Return copies of the lines below that mention "made".

Collected data entries:
------
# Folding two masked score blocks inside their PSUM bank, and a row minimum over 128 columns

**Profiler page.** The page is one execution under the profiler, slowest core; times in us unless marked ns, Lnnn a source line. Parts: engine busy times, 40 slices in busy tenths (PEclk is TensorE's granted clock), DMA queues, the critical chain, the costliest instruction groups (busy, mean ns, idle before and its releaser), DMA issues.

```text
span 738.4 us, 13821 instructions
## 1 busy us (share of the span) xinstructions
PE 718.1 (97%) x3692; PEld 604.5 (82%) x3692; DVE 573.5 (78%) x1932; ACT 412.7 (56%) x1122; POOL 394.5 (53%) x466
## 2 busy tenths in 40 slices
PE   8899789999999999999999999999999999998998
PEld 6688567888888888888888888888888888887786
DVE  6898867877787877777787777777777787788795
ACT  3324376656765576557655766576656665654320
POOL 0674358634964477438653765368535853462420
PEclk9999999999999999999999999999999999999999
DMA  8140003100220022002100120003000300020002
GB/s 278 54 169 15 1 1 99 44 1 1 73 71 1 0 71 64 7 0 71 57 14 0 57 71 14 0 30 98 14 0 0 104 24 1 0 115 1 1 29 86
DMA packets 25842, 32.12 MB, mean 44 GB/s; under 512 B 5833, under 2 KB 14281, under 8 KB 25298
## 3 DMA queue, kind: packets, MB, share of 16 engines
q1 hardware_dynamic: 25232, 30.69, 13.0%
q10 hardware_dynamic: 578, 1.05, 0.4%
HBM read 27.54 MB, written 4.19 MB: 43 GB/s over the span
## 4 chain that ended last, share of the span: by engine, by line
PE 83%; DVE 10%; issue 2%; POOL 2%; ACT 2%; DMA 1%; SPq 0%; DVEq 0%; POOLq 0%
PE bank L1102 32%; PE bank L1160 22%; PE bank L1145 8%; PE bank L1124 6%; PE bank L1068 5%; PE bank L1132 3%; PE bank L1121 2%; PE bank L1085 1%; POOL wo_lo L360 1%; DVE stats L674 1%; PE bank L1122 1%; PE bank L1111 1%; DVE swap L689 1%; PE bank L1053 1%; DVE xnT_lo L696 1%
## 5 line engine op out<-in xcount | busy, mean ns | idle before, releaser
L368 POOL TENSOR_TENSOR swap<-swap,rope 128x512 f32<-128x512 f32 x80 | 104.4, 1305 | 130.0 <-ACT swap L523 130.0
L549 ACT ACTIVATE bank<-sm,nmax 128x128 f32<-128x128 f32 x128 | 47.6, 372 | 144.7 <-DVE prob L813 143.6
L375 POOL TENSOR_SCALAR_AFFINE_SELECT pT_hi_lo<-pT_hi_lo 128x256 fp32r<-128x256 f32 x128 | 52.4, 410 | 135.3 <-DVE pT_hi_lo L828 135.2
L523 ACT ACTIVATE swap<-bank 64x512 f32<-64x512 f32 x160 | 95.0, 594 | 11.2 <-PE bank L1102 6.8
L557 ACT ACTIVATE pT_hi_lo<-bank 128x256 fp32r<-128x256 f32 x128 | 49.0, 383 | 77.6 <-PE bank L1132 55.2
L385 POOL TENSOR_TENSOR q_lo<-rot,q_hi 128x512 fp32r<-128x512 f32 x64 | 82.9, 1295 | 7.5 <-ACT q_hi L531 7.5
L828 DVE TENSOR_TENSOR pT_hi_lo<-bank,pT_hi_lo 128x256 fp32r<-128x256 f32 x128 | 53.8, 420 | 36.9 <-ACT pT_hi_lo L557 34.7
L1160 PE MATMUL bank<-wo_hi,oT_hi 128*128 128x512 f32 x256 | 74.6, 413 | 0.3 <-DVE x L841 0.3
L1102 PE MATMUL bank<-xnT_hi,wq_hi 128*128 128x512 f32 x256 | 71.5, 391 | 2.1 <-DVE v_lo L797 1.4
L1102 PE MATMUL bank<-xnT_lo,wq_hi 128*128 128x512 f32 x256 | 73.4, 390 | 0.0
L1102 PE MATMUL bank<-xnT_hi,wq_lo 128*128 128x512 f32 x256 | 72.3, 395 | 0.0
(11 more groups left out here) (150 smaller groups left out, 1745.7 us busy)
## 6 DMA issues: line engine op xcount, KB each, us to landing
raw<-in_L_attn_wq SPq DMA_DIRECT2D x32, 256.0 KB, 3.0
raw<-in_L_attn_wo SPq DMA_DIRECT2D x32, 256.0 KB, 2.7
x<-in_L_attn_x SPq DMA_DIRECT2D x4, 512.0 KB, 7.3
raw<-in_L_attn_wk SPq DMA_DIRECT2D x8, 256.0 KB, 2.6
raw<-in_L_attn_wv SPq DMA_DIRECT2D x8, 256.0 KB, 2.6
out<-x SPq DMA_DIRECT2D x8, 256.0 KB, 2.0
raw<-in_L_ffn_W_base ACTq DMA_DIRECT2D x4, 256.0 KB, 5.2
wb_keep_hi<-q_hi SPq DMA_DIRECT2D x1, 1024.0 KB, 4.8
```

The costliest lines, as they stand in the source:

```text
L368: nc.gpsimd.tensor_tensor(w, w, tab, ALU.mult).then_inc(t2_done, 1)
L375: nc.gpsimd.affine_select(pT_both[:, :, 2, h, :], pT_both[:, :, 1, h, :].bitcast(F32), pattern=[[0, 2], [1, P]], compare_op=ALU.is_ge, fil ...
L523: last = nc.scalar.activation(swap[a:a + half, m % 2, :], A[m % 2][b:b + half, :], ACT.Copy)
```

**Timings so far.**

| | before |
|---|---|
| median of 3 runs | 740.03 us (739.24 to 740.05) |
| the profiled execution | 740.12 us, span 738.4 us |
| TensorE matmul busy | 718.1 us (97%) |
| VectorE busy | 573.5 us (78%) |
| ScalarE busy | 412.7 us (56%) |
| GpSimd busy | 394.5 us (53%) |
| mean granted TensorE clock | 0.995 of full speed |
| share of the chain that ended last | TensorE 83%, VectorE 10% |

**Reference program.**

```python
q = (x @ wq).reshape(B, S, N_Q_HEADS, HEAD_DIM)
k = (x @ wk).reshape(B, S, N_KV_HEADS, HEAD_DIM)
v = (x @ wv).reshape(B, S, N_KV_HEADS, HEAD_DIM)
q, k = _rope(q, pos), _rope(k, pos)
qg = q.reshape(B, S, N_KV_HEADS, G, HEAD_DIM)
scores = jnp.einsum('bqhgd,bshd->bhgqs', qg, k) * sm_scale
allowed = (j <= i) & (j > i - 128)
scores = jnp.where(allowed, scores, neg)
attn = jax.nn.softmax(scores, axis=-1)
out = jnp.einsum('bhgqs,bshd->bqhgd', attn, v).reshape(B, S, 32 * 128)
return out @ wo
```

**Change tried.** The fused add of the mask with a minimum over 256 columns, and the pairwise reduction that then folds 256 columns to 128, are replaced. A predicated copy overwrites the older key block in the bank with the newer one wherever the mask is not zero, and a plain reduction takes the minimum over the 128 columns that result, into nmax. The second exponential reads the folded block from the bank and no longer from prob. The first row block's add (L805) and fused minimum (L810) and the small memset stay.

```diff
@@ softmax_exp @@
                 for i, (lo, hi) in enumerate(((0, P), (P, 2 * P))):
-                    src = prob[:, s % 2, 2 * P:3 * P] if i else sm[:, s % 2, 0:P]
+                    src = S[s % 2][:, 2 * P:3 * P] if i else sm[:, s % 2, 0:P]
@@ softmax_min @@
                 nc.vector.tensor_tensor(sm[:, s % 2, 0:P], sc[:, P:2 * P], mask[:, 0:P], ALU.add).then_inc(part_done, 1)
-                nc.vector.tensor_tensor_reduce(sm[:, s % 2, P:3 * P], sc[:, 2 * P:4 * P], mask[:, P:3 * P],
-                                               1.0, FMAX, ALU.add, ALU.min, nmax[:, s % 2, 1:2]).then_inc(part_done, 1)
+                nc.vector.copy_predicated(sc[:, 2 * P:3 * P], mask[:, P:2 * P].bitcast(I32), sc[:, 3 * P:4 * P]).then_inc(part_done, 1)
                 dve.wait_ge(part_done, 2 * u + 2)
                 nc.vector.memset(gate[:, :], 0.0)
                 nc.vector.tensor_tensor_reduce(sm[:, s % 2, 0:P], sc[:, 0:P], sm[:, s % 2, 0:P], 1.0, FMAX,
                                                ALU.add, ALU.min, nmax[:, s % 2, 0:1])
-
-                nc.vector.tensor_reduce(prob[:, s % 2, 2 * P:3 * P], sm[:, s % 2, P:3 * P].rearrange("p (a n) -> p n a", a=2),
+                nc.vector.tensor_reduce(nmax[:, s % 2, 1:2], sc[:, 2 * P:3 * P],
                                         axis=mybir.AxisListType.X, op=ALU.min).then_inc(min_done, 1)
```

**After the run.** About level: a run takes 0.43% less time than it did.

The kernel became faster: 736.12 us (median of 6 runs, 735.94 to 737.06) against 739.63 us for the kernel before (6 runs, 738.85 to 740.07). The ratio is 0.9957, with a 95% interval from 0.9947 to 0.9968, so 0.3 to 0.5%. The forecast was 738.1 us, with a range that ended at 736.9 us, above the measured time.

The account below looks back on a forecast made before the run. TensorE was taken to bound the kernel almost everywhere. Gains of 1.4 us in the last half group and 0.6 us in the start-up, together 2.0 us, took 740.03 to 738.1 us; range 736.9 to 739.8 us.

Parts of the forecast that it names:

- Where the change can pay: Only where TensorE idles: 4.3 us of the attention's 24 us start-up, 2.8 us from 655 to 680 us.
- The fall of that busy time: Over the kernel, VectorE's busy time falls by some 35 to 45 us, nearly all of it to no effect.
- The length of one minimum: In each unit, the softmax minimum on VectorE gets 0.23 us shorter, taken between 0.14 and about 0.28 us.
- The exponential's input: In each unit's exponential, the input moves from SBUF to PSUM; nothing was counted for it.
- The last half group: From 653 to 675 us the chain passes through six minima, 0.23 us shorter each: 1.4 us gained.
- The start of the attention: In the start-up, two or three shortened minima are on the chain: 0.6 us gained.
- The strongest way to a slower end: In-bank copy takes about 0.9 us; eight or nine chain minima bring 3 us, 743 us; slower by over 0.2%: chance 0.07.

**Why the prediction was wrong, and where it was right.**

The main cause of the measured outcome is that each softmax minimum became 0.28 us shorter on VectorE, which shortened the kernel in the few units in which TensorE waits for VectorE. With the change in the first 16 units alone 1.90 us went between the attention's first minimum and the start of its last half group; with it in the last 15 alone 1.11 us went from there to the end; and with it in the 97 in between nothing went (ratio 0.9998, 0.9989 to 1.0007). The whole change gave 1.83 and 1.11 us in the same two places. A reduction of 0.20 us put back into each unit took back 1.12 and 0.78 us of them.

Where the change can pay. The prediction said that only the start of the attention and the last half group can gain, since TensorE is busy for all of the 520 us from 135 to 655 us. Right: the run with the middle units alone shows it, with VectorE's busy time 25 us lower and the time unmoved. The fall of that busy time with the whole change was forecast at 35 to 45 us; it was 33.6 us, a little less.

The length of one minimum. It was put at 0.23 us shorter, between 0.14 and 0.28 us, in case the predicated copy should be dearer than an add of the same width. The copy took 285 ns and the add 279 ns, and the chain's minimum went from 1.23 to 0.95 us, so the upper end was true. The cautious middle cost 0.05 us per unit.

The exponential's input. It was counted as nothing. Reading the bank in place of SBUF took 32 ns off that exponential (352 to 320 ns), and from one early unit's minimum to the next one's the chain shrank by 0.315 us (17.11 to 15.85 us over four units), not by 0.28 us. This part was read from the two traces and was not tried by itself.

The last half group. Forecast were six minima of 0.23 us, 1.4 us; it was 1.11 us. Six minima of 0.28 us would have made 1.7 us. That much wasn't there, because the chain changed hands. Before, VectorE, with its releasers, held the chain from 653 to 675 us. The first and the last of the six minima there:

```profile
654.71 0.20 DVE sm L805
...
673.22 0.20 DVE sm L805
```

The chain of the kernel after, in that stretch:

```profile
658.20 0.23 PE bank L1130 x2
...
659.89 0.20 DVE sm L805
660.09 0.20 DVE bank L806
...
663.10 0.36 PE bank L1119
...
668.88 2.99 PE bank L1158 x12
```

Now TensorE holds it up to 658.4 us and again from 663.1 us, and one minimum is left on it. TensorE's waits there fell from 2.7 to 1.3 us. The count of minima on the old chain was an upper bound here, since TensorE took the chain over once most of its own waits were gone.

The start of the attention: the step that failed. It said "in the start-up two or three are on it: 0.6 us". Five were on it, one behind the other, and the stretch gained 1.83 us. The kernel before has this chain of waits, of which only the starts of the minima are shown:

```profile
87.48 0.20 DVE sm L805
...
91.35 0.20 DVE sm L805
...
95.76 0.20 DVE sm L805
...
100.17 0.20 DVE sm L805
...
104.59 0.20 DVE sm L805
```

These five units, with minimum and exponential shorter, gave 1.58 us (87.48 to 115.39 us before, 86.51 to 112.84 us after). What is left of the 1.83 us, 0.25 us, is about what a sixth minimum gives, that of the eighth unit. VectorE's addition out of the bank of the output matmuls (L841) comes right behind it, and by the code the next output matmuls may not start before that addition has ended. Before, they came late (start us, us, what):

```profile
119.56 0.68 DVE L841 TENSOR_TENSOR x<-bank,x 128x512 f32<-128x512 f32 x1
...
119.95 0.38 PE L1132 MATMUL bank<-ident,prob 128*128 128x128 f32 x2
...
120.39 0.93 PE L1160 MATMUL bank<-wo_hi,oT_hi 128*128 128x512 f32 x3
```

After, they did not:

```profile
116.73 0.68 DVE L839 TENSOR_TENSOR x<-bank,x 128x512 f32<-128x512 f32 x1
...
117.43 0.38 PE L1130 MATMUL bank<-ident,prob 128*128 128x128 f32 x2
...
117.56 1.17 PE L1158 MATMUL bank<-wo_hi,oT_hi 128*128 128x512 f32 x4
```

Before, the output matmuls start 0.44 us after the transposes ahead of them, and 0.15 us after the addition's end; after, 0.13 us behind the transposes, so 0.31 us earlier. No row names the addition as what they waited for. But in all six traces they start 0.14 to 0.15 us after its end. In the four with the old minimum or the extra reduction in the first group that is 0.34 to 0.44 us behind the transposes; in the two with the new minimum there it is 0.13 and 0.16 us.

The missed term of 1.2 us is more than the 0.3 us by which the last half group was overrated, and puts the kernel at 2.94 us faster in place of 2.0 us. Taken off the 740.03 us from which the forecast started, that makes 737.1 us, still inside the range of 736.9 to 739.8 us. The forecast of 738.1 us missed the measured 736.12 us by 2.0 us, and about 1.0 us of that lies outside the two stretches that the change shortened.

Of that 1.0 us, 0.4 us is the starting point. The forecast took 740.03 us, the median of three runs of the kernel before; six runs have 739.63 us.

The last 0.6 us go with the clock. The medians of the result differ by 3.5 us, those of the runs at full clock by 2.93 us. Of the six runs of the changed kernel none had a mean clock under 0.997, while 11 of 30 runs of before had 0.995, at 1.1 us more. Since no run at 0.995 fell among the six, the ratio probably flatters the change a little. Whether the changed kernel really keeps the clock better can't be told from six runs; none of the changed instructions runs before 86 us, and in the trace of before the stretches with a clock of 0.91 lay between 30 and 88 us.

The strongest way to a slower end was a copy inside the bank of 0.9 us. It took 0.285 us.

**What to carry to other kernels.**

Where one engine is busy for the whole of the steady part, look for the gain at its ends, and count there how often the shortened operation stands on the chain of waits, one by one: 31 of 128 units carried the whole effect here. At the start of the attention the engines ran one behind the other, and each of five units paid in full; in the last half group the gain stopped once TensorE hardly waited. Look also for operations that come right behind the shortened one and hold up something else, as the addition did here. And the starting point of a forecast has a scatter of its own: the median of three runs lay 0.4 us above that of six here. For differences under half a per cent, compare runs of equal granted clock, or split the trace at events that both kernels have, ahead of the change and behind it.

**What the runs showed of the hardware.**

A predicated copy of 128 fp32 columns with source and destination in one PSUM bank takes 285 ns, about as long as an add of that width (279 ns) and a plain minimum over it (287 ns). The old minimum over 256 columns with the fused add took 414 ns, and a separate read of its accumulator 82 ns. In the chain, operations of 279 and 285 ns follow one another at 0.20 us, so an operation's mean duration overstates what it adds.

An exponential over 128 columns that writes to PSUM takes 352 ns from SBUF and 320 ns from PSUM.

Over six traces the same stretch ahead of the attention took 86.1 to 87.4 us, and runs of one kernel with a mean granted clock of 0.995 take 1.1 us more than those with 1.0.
------
- RESPONSE TO THE EXERCISE
The account below looks back on a forecast made before the run. TensorE was taken to bound the kernel almost everywhere. Gains of 1.4 us in the last half group and 0.6 us in the start-up, together 2.0 us, took 740.03 to 738.1 us; range 736.9 to 739.8 us.
The last half group. Forecast were six minima of 0.23 us, 1.4 us; it was 1.11 us. Six minima of 0.28 us would have made 1.7 us. That much wasn't there, because the chain changed hands. Before, VectorE, with its releasers, held the chain from 653 to 675 us. The first and the last of the six minima there:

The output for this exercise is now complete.